4: Node B will consistently drop these messages, since it can only accept
accept a RESET according to its node FSM.
5: After four lost STATE messages node A will reset its link and start
repeatedly sending out RESET messages to B.
6: Because of the reduced send rate for RESET messages, it is very
likely that A will receive an ACTIVATE (which is sent out at a much
higher frequency) before it gets the chance to send a RESET, and A
may hence quickly move back to state ESTABLISHED and continue sending
out STATE messages, which will again be dropped by B.
7: GOTO 5.
8: After having repeated the cycle 5-7 a number of times, node A will
by chance get in between with sending a RESET, and the situation is
resolved.
Unfortunately, we have seen that it may take a substantial amount of
time before this vicious loop is broken, sometimes in the order of
minutes.
We correct this by making a small correction to the node FSM: When a
node in state SELF_UP_PEER_COMING receives a SELF_DOWN event, it now
moves directly back to state SELF_DOWN_PEER_DOWN, instead of as now
SELF_DOWN_PEER_LEAVING. This is logically consistent, since we don't
need to wait for RESET confirmation from of an endpoint that we alread
know has been reset. It also means that node B in the scenario above
will not be dropping incoming STATE messages, and the link can come up
immediately.
Finally, a symmetry comparison reveals that the FSM has a similar
error when receiving the event PEER_DOWN in state PEER_UP_SELF_COMING.

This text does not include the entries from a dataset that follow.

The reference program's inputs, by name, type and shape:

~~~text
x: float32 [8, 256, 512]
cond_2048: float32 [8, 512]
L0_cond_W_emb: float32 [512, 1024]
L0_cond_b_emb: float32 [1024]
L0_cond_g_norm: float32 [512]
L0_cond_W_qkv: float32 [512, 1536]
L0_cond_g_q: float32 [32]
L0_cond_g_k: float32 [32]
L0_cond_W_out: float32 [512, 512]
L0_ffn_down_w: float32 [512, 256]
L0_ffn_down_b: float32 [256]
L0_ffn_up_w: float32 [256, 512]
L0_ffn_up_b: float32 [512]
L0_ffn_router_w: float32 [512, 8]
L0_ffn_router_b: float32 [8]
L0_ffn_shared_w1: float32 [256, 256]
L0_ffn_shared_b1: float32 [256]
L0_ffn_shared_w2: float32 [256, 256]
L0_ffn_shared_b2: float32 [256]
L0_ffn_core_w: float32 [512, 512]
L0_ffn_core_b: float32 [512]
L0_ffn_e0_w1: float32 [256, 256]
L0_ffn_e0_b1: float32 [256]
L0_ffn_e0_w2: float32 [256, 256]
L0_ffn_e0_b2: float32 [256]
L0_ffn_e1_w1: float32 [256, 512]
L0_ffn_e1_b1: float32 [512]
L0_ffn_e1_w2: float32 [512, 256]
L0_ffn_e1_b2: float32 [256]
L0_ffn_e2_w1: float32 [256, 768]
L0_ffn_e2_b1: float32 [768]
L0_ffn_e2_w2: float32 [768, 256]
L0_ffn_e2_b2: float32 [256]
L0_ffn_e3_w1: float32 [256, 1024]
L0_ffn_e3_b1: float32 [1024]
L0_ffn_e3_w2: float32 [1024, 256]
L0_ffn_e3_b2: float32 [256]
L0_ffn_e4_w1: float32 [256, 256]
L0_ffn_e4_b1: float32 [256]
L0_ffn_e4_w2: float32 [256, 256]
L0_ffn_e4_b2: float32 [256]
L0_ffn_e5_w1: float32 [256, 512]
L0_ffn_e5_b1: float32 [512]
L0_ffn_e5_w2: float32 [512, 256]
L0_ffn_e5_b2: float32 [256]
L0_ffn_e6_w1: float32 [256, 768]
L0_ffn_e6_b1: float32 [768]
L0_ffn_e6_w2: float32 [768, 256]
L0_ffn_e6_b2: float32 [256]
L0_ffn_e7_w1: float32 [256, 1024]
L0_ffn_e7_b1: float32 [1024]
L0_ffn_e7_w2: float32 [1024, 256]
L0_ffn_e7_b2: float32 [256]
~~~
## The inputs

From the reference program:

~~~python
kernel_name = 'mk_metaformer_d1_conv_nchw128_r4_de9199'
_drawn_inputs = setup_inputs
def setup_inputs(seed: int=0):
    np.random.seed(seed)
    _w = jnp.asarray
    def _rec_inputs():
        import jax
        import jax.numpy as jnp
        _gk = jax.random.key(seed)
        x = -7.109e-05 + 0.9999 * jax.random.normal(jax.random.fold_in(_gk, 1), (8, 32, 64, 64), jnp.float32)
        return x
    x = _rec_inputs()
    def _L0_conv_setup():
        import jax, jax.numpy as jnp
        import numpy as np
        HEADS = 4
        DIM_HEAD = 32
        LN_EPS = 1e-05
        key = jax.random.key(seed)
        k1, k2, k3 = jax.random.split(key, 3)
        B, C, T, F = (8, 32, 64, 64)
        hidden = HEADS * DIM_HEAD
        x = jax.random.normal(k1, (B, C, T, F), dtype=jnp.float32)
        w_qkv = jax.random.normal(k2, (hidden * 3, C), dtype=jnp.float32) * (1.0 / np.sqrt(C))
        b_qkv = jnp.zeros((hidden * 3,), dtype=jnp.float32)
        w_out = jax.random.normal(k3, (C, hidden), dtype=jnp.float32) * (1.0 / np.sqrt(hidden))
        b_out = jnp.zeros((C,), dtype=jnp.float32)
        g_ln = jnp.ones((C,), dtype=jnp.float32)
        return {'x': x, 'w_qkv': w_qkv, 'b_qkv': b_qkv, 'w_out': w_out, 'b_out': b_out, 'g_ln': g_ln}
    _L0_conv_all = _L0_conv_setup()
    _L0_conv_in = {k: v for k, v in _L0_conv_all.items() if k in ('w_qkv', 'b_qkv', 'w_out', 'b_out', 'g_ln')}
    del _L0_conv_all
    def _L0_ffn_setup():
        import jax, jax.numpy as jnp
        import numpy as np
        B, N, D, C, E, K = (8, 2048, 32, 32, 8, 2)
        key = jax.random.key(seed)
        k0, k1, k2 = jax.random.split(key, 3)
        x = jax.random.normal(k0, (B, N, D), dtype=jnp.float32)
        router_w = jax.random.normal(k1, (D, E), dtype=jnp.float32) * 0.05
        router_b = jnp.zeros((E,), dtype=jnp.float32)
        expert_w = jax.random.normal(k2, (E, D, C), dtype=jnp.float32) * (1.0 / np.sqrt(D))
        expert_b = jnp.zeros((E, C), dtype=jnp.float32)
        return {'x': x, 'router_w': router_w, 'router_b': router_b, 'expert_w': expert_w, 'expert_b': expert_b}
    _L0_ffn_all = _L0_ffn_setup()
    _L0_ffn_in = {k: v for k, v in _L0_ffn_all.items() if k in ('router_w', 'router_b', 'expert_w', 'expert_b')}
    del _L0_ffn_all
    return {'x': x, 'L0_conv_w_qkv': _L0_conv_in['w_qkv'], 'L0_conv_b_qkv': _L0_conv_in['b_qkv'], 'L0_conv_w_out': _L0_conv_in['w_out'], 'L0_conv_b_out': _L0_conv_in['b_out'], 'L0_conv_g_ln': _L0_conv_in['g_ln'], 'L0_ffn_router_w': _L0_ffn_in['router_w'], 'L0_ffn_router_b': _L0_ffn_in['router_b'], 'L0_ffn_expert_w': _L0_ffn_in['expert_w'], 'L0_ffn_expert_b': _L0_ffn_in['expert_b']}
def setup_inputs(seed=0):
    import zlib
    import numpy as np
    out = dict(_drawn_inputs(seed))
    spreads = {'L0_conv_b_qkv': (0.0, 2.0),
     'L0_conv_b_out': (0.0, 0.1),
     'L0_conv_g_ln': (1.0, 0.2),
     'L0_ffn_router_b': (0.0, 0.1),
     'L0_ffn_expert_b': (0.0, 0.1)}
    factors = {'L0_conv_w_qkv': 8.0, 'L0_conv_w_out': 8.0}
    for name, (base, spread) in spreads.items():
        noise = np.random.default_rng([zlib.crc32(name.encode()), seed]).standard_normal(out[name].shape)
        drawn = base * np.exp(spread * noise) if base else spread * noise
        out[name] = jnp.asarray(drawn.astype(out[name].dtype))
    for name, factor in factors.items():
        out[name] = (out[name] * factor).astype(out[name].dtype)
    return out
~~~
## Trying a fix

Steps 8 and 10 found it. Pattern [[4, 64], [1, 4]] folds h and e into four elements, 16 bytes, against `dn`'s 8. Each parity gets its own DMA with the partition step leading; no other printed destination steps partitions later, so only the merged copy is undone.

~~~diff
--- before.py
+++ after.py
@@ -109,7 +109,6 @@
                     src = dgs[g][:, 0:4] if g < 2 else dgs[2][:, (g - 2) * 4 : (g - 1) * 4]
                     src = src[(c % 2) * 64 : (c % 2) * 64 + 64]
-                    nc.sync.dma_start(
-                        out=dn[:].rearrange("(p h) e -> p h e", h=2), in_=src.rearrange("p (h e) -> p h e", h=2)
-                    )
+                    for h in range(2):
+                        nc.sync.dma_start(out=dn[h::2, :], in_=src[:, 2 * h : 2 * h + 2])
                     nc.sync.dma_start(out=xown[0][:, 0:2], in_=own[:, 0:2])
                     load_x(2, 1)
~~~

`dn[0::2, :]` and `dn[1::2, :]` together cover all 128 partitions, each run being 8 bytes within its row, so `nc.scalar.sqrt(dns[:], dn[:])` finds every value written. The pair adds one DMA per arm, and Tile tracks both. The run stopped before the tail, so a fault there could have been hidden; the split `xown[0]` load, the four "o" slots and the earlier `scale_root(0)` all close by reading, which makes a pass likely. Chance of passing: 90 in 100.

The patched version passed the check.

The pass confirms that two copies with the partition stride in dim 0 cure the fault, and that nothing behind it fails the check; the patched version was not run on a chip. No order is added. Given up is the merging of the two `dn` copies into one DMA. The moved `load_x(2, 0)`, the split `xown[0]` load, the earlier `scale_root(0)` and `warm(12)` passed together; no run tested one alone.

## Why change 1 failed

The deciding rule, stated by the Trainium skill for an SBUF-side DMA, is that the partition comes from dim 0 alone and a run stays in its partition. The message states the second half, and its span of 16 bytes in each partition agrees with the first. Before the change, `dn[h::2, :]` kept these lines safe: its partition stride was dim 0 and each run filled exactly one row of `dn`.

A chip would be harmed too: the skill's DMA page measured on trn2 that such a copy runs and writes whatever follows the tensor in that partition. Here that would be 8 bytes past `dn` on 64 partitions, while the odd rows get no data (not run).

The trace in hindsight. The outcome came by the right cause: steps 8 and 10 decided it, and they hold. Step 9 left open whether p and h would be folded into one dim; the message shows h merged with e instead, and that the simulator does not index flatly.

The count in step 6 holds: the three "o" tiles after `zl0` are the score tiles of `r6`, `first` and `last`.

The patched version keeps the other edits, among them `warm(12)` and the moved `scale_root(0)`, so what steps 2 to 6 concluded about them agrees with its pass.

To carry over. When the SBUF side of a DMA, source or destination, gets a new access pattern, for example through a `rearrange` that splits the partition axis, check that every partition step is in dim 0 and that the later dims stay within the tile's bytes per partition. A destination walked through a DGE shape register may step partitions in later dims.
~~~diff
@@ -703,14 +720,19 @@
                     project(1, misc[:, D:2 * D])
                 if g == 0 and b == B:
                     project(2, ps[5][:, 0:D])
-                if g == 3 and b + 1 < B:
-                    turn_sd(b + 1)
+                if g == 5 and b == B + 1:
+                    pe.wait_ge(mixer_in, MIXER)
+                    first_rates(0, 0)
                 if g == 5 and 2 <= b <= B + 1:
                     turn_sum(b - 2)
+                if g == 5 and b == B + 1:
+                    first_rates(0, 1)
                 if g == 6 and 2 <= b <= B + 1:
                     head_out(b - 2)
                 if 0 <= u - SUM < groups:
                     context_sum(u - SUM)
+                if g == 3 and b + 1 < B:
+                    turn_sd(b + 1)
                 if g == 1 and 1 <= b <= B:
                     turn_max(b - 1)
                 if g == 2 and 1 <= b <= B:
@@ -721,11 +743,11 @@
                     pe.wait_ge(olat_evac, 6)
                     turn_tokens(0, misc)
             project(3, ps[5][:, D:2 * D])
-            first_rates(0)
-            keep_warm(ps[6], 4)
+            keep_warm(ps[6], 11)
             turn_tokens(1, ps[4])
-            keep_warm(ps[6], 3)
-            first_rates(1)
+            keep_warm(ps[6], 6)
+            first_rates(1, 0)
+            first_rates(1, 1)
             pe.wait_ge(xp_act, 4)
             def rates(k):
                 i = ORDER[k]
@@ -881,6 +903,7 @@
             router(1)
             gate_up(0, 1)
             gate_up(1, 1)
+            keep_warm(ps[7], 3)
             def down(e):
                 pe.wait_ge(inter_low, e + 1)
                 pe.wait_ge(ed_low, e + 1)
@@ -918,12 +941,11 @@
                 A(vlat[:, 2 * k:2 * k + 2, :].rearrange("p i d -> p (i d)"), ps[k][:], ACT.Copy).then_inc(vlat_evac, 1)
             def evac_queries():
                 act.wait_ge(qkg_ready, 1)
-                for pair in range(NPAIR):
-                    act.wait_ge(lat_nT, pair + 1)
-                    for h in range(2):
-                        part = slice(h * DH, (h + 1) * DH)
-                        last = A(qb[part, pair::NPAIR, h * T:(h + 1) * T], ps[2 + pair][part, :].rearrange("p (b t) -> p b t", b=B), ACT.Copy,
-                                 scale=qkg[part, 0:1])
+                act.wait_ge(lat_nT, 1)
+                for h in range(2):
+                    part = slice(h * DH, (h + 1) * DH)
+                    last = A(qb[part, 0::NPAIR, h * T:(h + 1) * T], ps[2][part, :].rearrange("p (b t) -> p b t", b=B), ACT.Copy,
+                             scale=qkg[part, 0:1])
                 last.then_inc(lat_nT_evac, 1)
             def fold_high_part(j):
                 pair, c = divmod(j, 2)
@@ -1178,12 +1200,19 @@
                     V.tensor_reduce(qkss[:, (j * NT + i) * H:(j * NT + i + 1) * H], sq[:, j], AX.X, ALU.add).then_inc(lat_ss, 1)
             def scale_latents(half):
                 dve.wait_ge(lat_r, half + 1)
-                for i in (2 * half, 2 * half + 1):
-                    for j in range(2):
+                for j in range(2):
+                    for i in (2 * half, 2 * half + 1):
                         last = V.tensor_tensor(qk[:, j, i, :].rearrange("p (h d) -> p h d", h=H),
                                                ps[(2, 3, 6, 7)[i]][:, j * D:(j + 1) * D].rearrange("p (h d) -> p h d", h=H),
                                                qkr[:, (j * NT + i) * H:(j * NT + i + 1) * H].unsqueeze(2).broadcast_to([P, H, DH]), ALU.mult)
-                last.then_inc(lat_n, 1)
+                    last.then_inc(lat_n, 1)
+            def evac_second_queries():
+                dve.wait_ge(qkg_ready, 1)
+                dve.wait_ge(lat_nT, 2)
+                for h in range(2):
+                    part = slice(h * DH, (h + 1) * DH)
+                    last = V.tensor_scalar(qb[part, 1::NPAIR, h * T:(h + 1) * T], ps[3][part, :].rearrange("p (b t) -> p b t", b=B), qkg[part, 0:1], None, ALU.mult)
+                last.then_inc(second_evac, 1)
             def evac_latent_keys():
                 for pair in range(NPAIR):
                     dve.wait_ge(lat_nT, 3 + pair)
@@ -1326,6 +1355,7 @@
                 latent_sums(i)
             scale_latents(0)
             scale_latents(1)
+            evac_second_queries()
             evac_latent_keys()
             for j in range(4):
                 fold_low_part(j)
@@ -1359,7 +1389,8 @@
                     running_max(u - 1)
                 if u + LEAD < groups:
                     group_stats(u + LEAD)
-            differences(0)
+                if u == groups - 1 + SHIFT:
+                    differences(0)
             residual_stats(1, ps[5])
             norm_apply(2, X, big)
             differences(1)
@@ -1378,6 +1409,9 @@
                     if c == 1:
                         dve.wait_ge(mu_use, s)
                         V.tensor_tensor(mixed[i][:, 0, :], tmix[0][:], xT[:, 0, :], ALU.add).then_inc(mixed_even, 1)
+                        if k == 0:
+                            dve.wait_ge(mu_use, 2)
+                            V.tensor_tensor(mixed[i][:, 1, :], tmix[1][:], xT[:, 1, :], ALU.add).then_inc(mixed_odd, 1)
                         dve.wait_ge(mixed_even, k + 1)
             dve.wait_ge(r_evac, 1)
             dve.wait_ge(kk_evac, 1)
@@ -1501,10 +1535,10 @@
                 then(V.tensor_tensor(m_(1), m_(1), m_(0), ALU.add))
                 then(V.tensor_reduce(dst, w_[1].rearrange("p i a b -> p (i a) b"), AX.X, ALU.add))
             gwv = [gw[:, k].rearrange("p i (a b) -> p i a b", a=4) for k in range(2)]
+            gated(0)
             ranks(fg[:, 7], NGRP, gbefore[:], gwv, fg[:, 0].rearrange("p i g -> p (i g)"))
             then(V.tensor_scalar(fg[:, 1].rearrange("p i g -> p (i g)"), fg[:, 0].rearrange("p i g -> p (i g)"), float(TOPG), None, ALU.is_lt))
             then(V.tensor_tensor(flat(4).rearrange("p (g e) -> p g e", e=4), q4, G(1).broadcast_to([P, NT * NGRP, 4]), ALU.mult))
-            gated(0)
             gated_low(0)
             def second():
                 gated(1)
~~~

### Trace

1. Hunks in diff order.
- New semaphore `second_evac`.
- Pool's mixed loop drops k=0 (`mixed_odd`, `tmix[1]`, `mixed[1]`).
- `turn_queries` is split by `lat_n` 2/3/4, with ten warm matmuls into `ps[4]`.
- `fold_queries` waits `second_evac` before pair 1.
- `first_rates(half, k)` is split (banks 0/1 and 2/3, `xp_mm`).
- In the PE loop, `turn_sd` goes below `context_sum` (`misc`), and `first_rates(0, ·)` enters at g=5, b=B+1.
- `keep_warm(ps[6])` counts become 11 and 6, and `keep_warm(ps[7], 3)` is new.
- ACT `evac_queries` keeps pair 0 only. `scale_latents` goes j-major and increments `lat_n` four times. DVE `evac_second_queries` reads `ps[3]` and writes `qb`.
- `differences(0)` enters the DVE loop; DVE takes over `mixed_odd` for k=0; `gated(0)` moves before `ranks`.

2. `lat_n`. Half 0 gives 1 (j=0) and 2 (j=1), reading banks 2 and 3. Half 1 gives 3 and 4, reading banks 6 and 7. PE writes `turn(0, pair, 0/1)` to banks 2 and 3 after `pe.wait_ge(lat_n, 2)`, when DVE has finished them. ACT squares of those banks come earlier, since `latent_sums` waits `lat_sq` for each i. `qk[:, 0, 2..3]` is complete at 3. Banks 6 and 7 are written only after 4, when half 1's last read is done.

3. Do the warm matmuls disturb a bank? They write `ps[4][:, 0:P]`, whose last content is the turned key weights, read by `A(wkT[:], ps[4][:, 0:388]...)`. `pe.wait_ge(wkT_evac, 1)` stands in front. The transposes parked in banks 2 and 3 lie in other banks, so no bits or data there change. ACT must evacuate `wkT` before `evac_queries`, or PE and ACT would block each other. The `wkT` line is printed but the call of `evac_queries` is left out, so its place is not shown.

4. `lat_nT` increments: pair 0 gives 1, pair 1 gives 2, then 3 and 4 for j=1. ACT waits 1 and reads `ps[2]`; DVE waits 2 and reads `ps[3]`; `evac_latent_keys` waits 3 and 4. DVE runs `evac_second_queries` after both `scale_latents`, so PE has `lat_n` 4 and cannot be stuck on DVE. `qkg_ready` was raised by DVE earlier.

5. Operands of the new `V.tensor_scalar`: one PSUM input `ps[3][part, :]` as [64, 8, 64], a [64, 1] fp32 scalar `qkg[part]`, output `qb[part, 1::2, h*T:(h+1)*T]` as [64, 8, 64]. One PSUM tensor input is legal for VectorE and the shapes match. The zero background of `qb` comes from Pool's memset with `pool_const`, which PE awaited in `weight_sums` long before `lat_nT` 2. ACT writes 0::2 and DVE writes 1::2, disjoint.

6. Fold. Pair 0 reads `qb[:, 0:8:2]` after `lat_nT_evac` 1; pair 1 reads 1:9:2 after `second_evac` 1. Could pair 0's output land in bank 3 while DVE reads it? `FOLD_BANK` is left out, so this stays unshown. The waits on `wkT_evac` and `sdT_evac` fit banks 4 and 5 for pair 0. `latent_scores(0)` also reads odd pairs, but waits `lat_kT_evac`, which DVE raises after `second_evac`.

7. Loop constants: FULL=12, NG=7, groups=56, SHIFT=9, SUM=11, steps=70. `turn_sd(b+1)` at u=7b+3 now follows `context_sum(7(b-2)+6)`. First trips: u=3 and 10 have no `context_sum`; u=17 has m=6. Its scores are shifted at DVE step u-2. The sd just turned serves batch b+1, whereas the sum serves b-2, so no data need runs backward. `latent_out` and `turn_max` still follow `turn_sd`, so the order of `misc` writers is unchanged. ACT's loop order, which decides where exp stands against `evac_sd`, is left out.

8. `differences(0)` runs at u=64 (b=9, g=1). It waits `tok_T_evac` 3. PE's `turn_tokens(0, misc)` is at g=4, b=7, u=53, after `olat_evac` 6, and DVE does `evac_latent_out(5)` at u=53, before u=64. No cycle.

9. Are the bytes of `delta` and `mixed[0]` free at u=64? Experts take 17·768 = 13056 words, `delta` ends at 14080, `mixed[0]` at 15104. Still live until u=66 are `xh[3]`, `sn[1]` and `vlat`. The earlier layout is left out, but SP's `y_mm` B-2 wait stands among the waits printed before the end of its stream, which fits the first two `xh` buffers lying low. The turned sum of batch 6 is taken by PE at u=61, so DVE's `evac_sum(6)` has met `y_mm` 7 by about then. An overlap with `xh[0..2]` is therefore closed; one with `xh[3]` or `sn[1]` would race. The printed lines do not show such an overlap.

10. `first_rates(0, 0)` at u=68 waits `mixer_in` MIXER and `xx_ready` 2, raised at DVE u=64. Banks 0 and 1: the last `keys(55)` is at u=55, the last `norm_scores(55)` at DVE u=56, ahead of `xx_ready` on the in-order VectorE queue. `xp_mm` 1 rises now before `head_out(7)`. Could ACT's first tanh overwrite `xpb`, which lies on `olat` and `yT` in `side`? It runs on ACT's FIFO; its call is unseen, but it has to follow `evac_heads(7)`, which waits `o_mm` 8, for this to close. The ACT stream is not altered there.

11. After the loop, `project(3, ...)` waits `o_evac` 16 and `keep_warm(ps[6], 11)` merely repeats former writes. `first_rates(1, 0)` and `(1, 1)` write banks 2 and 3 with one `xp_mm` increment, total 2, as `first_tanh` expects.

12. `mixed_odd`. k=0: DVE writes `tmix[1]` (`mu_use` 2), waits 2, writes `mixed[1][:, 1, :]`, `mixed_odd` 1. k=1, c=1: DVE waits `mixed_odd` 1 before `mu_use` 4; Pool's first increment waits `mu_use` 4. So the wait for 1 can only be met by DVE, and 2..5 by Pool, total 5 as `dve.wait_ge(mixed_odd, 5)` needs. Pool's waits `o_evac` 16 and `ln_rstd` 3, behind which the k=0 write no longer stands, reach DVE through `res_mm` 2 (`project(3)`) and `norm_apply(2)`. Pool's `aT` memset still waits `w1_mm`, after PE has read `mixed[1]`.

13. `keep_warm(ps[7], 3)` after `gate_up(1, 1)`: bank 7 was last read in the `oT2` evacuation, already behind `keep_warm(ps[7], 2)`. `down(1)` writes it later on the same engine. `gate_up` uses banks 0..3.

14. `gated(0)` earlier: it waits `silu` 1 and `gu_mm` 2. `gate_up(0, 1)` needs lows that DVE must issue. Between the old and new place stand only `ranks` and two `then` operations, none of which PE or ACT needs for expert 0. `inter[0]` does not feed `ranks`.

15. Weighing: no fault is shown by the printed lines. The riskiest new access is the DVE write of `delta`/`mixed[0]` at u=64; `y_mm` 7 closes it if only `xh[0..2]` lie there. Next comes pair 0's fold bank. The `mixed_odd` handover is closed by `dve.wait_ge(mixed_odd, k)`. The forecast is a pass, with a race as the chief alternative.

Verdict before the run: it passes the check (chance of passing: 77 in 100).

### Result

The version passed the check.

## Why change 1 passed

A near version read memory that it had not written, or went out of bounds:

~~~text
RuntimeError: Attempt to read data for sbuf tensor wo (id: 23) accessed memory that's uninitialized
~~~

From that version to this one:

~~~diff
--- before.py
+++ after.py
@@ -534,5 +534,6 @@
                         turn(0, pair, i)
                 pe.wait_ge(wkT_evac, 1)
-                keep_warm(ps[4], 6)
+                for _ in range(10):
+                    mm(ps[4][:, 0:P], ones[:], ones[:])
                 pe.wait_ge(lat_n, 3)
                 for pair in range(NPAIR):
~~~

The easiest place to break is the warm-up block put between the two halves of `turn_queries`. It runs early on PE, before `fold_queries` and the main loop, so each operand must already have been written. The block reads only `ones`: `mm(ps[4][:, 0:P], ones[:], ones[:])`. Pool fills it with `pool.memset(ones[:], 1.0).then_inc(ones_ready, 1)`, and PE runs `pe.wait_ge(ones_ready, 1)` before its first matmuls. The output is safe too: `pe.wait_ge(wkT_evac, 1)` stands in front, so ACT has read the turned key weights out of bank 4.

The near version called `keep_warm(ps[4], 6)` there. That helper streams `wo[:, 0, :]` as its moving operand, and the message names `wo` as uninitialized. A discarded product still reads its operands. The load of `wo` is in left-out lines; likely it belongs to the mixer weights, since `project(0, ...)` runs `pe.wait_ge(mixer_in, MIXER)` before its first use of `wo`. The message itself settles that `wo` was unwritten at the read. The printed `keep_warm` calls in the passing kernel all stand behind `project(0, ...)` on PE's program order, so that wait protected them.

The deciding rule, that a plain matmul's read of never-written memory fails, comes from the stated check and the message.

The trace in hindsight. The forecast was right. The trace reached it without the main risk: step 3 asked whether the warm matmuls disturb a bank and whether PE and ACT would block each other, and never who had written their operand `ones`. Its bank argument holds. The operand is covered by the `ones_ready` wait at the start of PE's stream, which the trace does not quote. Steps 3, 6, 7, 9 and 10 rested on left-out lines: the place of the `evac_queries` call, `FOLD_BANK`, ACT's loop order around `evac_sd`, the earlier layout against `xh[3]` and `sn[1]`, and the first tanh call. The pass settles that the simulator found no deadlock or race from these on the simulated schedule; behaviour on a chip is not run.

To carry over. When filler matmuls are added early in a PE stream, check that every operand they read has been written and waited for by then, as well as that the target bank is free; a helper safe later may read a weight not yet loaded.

Instead of moving to PERR_DOWN_SELF_LEAVING, it should move directly
to SELF_DOWN_PEER_DOWN. Although we have never seen any negative effect
of this logical error, we choose fix this one, too.
The node FSM looks as follows after those changes:
+----------------------------------------+
| PEER_DOWN_EVT|
| |
+------------------------+----------------+ |
|SELF_DOWN_EVT | | |
| | | |
| +-----------+ +-----------+ |
| |NODE_ | |NODE_ | |
| +----------|FAILINGOVER|<---------|SYNCHING |-----------+ |
| |SELF_ +-----------+ FAILOVER_+-----------+ PEER_ | |
| |DOWN_EVT | A BEGIN_EVT A | DOWN_EVT| |
| | | | | | | |
| | | | | | | |
| | |FAILOVER_ |FAILOVER_ |SYNCH_ |SYNCH_ | |
| | |END_EVT |BEGIN_EVT |BEGIN_EVT|END_EVT | |
| | | | | | | |
| | | | | | | |
| | | +--------------+ | | |
| | +-------->| SELF_UP_ |<-------+ | |
| | +-----------------| PEER_UP |----------------+ | |
| | |SELF_DOWN_EVT +--------------+ PEER_DOWN_EVT| | |
| | | A A | | |
| | | | | | | |
| | | PEER_UP_EVT| |SELF_UP_EVT | | |
| | | | | | | |
V V V | | V V V
+------------+ +-----------+ +-----------+ +------------+
|SELF_DOWN_ | |SELF_UP_ | |PEER_UP_ | |PEER_DOWN |
|PEER_LEAVING| |PEER_COMING| |SELF_COMING| |SELF_LEAVING|
+------------+ +-----------+ +-----------+ +------------+
| | A A | |
| | | | | |
| SELF_ | |SELF_ |PEER_ |PEER_ |
| DOWN_EVT| |UP_EVT |UP_EVT |DOWN_EVT |
| | | | | |
| | | | | |
| | +--------------+ | |
|PEER_DOWN_EVT +--->| SELF_DOWN_ |<---+ SELF_DOWN_EVT|
+------------------->| PEER_DOWN |<--------------------+
+--------------+
Acked-by: Ying Xue <ying.xue@windriver.com>
Signed-off-by: Jon Maloy <jon.maloy@ericsson.com>
---
net/tipc/node.c | 4 ++--
1 file changed, 2 insertions(+), 2 deletions(-)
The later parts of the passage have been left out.